Национальный съезд демократов в Балтиморе в июне 1912 г. был первым национальным съездом, в котором участвовал Франклин Рузвельт. Его фигура была очень заметна в толпе делегатов – в постоянном движении, рукопожатиях и разговорах с журналистами. Репортеры и делегаты из отдаленных штатов постоянно окружали его, чтобы удовлетворить свое любопытство беседой с нереспубликанским Рузвельтом. Один из них, близкий советник Вильсона и член Национального комитета демократов Джозефус Дэниэлс хорошо запомнил свое первое знакомство с этой «достопримечательностью» съезда. «Он был смешлив по-мальчишески, – вспоминал он позднее, – и мне кажется, я никогда не видел более красивой и привлекательной фигуры молодого человека. На этом съезде Франклин и я стали друзьями. Как говорится – любовь с первого взгляда». К вящей радости их обоих, Вудро Вильсон, получив большинство голосов делегатов съезда, был номинирован кандидатом на пост президента США.

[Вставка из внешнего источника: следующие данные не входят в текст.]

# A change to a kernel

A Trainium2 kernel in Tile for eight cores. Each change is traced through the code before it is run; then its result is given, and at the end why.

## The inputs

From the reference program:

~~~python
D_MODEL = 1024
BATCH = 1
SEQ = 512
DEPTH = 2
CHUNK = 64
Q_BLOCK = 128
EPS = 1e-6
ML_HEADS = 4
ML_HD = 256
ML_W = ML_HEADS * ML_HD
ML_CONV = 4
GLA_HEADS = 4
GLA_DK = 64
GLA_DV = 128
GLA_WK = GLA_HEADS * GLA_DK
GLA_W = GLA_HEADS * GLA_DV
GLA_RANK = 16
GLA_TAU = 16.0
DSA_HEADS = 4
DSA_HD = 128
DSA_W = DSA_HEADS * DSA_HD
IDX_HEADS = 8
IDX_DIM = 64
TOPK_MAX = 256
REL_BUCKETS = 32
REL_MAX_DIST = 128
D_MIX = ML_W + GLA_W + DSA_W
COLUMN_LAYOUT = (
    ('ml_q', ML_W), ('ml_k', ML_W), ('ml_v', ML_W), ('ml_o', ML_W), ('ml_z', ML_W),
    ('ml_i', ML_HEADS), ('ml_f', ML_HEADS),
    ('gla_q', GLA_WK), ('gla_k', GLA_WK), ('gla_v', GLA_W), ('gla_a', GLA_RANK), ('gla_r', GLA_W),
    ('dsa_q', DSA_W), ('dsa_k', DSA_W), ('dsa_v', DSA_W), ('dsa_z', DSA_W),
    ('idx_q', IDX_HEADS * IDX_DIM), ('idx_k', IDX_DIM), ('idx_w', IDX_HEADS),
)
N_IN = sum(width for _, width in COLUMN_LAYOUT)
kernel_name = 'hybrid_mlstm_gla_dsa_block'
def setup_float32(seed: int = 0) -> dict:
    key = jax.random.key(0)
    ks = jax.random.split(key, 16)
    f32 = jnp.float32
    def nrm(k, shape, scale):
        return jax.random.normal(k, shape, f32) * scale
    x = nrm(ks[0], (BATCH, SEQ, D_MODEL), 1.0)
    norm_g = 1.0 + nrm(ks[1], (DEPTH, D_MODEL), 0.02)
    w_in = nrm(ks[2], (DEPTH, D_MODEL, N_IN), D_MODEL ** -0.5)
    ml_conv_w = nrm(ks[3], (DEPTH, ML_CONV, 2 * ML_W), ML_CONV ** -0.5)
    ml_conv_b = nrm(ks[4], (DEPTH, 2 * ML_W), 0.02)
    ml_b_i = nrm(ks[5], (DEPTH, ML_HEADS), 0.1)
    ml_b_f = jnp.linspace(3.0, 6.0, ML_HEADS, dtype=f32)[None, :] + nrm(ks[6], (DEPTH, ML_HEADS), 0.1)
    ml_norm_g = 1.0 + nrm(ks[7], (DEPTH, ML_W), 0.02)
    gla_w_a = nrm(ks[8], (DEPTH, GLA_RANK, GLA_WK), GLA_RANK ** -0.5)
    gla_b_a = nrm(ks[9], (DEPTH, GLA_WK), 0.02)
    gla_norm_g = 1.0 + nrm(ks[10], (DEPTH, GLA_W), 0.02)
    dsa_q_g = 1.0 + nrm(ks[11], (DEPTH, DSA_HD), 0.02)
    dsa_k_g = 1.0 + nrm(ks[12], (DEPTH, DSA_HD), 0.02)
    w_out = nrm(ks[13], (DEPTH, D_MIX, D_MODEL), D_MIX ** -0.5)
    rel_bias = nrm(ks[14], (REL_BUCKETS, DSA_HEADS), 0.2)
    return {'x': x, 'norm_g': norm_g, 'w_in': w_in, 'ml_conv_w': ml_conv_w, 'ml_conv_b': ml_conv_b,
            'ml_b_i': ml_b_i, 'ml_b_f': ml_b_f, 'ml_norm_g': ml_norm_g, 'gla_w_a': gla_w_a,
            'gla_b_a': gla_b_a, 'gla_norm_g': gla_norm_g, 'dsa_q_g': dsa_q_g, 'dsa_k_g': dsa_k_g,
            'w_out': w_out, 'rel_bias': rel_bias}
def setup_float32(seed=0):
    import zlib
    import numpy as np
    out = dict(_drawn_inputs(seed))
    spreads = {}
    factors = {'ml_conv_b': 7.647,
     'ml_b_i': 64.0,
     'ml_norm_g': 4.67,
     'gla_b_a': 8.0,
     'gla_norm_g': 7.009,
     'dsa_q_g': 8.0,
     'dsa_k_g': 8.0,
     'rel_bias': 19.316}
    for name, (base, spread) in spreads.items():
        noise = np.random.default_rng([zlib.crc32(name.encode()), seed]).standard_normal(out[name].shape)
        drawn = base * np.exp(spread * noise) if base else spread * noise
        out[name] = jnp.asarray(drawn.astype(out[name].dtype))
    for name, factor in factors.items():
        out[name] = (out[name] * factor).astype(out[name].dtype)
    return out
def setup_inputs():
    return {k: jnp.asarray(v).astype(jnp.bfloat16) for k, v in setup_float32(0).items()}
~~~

Элеонора также присутствовала на съезде и смогла убедиться, каким неустойчивым был социальный мир в стране. В зале все кипело от возмущения и кричало против «баронов-грабителей», требуя коренных изменений в социальном законодательстве, ограничения власти монополий, изменения тарифной политики, борьбы с плутократией, создания системы страхования для малоимущих семей, безработных, стариков, предоставления финансовой помощи фермерам. Она писала, что поражение платформы прогрессистов, к которой принадлежал ее муж, неминуемо будет означать выход на авансцену политической жизни социализма {16}. Возвращение в Белый дом Теодора Рузвельта, выступавшего в качестве кандидата созданной им прогрессивной партии, могло только ухудшить положение и пополнить ряды радикалов, все теснее сплачивающихся вокруг популярного лидера социалистов Ю. Дебса. Яростные нападки старшего Рузвельта на своих противников множили ряды сочувствующих социалистам. Фотографии страстного любителя охоты Тедди на фоне убитых им хищников, его знаменитый и очень непривлекательный оскал зубов отпугивал своей неуемной великодержавностью даже «регулярных» либералов.